Set up Grafana for high availability
Setting up Grafana for high availability is fairly simple. You just need a shared database for storing dashboard, users, and other persistent data. So the default embedded SQLite database will not work, you will have to switch to MySQL or Postgres.
Configure multiple servers to use the same database
First, you need to set up MySQL or Postgres on another server and configure Grafana to use that database. You can find the configuration for doing that in the [database] section in the Grafana config. Grafana will now persist all long term data in the database. How to configure the database for high availability is out of scope for this guide. We recommend finding an expert on for the database you’re using.
Alerting
Currently alerting supports a limited form of high availability. Since v4.2.0, alert notifications are deduped when running multiple servers. This means all alerts are executed on every server but alert notifications are only sent once per alert. Grafana does not support load distribution between servers.
User sessions
After Grafana 6.2 you don’t need to configure session storage since the database will be used by default. If you want to offload the login session data from the database you can configure remote_cache
The second thing to consider is how to deal with user sessions and how to configure your load balancer in front of Grafana.

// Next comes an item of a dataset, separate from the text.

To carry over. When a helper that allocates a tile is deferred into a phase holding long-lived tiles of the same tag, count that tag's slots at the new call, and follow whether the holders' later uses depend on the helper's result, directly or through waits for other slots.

Grafana supports two ways of storing session data: locally on disk or in a database/cache-server.
If you want to store sessions on disk you can use sticky sessions
in your load balancer. If you prefer to store session data in a database/cache-server
you can use any stateless routing strategy in your load balancer (ex round robin or least connections).
Sticky sessions
Using sticky sessions, all traffic for one user will always be sent to the same server. Which means that session related data can be stored on disk rather than on a shared database. This is the default behavior for Grafana and if you only want multiple servers for fail over this is a good solution since it requires the least amount of work.
Stateless sessions
You can also choose to store session data in a Redis/Memcache/Postgres/MySQL which means that the load balancer can send a user to any Grafana server without having to log in on each server. This requires a little bit more work from the operator but enables you to remove/add grafana servers without impacting the user experience. If you use MySQL/Postgres for session storage, you first need a table to store the session data in. More details about that in [sessions]
For Grafana itself it doesn’t really matter if you store the session data on disk or database/redis/memcache. But we recommend using a database/redis/memcache since it makes it easier to manage the grafana servers.